Wednesday, October 3, 2012

Whoops...got lost in my head again --By Lauren Campbell


I’ve been volunteering for the Office of Sustainability (OFS) at IUPUI for the past few weeks. I wanted to put myself out into the world of sustainability and thought that the OFS would greet a volunteer with open arms; I was right. Volunteering has put me in touch with other likeminded people who are working hard to see IUPUI and the Indianapolis community succeed in sustainable living. It is here that I get to talk to people, share ideas, and listen to their concerns surrounding environmentalism and sustainability. This is a place where I and others get to be curious about the environment and innovative ideas.

During one of the meetings I attended, discussion of new buildings being constructed on campus started. There were many questions about certain environmental  impacts, as well as what green measures were being taken surrounding the construction, operation, and maintenance of the new buildings. One woman asked a question regarding the construction design and human health.

“When a new building is designed for campus, does anyone ever think about where certain stairways, elevators, office rooms, etc., should be constructed so to maximize positive impact on human health? You know, so that humans are the farthest part away from the outdoor smoking area? Or, putting a stairway here will maximize human traffic so that people will use it and therefore burn calories they wouldn’t if riding an elevator? Things like this. Does anyone think about that?”


I was surprised by the question. I have never really thought of designing a building to suit the exercise/health benefits of people.

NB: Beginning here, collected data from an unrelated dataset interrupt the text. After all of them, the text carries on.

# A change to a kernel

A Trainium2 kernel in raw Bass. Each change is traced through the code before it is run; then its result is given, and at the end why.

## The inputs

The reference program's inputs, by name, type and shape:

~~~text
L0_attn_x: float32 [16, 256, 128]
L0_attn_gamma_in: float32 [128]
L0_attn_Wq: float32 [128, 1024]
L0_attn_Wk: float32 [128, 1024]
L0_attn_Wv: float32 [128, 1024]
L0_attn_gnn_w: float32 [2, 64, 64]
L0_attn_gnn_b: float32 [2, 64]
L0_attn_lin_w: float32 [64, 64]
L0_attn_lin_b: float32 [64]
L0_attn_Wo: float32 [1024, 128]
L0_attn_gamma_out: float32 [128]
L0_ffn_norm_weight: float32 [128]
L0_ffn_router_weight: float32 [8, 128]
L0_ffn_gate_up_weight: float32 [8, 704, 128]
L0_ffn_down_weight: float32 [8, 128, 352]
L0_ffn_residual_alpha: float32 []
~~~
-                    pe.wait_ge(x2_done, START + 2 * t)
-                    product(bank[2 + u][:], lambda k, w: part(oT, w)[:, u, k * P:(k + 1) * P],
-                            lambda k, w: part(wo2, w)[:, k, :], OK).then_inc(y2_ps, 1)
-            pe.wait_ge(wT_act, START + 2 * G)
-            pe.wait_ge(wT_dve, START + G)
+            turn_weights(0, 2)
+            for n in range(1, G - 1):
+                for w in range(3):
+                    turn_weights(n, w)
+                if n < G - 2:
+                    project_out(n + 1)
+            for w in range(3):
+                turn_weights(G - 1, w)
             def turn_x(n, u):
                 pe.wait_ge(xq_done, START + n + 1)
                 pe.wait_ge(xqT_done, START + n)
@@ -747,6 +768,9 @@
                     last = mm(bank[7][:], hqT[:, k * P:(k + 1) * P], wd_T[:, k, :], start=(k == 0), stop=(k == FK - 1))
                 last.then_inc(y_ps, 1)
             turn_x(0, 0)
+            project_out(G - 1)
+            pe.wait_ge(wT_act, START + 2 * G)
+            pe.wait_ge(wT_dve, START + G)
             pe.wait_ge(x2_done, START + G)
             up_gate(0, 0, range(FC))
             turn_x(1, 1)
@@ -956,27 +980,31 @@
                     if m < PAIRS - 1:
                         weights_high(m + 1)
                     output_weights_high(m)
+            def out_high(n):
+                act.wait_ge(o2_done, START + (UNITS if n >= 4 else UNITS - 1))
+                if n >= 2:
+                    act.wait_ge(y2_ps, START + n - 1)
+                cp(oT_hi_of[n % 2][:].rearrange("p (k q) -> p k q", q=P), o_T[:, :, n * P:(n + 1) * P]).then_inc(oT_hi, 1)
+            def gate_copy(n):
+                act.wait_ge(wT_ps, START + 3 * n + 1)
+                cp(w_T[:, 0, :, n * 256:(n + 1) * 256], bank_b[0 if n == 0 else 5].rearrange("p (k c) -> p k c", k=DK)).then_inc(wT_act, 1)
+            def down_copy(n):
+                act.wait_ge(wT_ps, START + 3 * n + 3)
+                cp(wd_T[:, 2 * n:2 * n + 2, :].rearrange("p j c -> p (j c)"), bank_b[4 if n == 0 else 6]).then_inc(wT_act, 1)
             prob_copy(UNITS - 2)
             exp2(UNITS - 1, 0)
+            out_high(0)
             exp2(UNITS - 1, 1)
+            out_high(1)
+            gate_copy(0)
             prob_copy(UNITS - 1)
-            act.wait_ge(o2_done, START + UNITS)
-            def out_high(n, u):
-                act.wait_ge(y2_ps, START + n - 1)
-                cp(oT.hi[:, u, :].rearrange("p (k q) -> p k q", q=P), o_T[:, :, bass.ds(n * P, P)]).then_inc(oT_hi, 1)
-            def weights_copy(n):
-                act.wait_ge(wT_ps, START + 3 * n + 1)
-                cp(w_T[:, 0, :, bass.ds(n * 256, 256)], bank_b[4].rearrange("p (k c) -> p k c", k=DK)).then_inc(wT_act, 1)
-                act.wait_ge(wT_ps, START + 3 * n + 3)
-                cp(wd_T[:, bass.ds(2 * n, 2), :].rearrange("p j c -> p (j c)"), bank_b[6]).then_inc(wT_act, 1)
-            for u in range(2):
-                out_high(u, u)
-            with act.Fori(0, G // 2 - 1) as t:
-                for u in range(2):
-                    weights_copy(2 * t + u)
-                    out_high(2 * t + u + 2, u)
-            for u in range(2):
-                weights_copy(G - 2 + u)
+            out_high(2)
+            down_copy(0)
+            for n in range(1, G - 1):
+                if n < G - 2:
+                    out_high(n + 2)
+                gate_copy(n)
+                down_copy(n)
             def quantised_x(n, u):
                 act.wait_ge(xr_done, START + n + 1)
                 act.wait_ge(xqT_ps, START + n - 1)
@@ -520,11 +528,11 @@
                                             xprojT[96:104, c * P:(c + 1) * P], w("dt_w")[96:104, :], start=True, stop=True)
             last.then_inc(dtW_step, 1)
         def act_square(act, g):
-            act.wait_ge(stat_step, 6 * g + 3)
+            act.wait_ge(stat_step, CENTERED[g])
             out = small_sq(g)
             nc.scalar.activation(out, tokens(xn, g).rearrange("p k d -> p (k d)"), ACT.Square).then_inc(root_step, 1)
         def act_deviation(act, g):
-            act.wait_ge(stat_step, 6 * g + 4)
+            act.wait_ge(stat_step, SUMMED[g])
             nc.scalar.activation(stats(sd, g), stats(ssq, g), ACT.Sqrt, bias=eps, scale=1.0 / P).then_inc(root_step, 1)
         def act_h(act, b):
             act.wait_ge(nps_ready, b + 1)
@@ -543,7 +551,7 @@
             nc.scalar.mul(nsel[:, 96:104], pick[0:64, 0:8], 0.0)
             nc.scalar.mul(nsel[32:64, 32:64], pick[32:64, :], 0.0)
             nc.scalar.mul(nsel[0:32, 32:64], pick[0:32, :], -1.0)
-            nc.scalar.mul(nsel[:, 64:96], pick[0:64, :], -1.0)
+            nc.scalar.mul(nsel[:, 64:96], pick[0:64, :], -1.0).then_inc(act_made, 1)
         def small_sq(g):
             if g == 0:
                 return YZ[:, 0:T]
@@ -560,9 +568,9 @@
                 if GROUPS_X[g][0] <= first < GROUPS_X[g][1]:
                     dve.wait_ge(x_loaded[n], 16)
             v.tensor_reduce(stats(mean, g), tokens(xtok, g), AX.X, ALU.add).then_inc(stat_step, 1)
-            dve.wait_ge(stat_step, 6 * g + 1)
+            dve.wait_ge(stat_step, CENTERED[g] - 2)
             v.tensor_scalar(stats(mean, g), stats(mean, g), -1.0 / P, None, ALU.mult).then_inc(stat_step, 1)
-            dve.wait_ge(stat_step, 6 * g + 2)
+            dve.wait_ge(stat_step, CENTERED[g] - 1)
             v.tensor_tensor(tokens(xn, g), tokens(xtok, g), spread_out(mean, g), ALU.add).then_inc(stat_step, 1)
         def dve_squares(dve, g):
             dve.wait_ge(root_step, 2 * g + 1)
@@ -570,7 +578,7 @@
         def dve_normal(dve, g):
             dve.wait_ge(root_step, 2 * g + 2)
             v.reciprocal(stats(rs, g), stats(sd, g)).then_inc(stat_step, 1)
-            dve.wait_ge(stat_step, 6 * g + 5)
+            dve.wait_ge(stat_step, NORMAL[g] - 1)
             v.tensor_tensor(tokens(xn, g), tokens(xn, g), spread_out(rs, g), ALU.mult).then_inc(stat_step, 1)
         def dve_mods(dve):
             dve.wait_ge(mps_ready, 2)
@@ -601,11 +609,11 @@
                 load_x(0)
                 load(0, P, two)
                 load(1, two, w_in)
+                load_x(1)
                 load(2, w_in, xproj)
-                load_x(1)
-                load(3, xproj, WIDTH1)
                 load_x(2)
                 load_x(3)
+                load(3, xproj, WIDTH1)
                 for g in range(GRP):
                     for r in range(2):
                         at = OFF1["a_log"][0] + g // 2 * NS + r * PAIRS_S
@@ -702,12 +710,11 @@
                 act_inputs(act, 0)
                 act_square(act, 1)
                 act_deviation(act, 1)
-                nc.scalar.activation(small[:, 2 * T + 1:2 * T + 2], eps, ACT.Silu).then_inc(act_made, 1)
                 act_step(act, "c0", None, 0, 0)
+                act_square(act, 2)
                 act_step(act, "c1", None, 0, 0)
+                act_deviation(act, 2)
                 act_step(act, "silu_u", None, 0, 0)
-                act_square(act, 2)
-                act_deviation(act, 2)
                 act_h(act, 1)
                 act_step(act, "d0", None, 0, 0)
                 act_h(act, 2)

Someone also brought up LEED certification; discussing the advantages of having LEED experts on the job over average contractors and construction managers.

I've been busy studying for my LEED GA exam. I have been interested in LEED for a while and thought that becoming certified would provide an excellent learning opportunity as well as a deeper understanding of the LEED process. LEED credit paths do consider Indoor Environmental Quality with respect to chemicals, thermal comfort, and air quality and how that affects human health, happiness, and productivity. They would require the smoking area to be built at least 25ft from a door, with absolutely no ventilation uptake in the surrounding area. But LEED don’t really take into account designing a building to maximize human exercise; i.e. sustainable health design.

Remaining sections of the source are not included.